More and more I’m beginning to inhabit the idea that normal isn’t just boring, it’s killing us. For many years now I have fought with the ever present sense that I am not human, but some kind of alien species. The feeling has been so strong for me at times that I really believed that a clever enough scientist might even be able to detect it in the molecular structure of my being. I used to despair that as an alien species among humans, I would always be alone. Thanks to the language given to me by Charles, Bryan and Cecilda, I can say that it is not my nature which is alien, but that my story is different. Seeing how the Standard Narrative is destroying the planet we live on, it gives me comfort to know that nearly anything that is considered good, successful or virtuous by normal standards is most surely going to kill us. I find freedom and peace in the knowledge that, if you want to save the world, weird is really the only way to be.

So, in the light of “weird is the only option”, I am embarking on a journey to discover what it is that calls me so urgently in the quiet hours. The first step on my journey is to cut the ties between my mind and my colleagues’ notion of what it means to be a good economist. I know that economics has much to say about the world and how we can save it, but I also know that fighting to be successful in a job defined by the Standard Narrative is a surefire way to miss my chance to save the world. In order to free my mind I have come up with a list of duties that constitute the minimum I need to do to still be in compliance with my employment contract. Research is not on this list. In place of the energy I used to spend trying to produce publishable research, I am going to let my mind wander to the places that call it. I believe that only by listening will I be ready to understand what it is that I need to do.

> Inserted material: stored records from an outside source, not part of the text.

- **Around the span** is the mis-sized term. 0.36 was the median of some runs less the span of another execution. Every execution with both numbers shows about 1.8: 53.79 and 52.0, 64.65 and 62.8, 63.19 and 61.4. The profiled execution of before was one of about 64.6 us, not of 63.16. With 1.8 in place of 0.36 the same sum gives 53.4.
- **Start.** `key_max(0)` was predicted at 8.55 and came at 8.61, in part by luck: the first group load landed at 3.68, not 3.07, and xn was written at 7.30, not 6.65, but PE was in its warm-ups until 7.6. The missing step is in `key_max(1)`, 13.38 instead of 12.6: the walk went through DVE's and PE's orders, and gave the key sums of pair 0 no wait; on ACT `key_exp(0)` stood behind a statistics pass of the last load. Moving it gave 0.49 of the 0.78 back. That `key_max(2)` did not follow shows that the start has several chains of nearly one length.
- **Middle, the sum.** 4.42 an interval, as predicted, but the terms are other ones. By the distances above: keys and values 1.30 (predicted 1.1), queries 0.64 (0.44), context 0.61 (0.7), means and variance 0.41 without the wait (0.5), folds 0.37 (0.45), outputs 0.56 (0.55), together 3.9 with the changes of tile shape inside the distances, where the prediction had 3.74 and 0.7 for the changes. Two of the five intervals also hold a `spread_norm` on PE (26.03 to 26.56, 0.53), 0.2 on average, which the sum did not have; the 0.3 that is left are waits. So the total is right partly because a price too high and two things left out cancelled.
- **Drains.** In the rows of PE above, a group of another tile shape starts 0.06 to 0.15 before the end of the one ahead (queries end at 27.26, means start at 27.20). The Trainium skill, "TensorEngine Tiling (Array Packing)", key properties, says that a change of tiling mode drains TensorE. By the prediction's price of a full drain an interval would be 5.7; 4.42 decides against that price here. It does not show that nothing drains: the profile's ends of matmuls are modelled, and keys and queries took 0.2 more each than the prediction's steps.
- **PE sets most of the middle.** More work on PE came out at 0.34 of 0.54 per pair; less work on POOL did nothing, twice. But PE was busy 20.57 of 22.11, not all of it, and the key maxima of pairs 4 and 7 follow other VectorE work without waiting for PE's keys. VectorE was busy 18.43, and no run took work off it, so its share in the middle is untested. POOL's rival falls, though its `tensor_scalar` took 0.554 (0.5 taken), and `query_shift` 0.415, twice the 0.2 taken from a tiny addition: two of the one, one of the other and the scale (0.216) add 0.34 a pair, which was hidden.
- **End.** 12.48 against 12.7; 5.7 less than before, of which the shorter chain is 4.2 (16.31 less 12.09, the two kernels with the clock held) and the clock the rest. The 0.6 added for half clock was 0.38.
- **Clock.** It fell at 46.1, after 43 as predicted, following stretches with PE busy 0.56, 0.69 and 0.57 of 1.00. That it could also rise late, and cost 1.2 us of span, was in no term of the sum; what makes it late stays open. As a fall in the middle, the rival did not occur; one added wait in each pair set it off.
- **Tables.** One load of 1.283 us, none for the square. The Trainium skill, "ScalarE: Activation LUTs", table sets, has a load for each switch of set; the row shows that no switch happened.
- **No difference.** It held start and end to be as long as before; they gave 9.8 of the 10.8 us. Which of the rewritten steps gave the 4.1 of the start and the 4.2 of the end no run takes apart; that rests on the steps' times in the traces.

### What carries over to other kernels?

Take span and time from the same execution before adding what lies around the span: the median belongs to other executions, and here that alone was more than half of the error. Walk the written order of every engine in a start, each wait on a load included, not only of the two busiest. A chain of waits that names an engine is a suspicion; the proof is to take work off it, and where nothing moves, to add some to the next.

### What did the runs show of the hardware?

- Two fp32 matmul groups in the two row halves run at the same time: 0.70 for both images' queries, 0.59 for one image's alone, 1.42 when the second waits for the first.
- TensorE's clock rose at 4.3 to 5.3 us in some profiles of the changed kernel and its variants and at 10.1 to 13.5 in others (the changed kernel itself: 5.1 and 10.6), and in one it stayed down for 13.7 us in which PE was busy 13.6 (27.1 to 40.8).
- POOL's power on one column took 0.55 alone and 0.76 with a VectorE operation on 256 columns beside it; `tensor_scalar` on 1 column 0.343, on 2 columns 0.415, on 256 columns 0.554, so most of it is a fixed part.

Already the path is becoming more clear, though I have no idea where it leads.

I’ve said this before and it is no less true now: I am frightened. To follow my heart is to step into the unknown, but the known is a path to destruction. It is a clear path and a simple one to follow, but it goes straight into oblivion. Those who follow their hearts sometimes arrive in a place of fame and success. History looks at where they are and traces the steps they took to arrive there. Sometimes those steps become absorbed into the Narrative as another acceptable path to take. People will then encourage others to attempt to reproduce that journey in the hopes that similar success will be achieved. But we know better, right? Freedom of the heart comes because we choose our own path regardless of what company it brings.

I talk about following my calling and about saving the world and about loneliness. I can’t explain to you why but I know that these three are one and the same. My heart aches for company, but the Narrative tells me I have no company and that other than my One True Love, all other human affection is an illusion created by the forces of evolution over millenia in order to for us to better compete against each other. I see the destruction that the global economy wreaks on the oceans, the forests, and the humans that depend on them for life, but the Narrative tells me that this is inevitable and even acceptable because if it really mattered someone could make a profit from fixing it. Yet somehow, some part of me knows that if I follow my calling I will feel a communion with the world around me and I will have love and that, somehow, love is really all we need.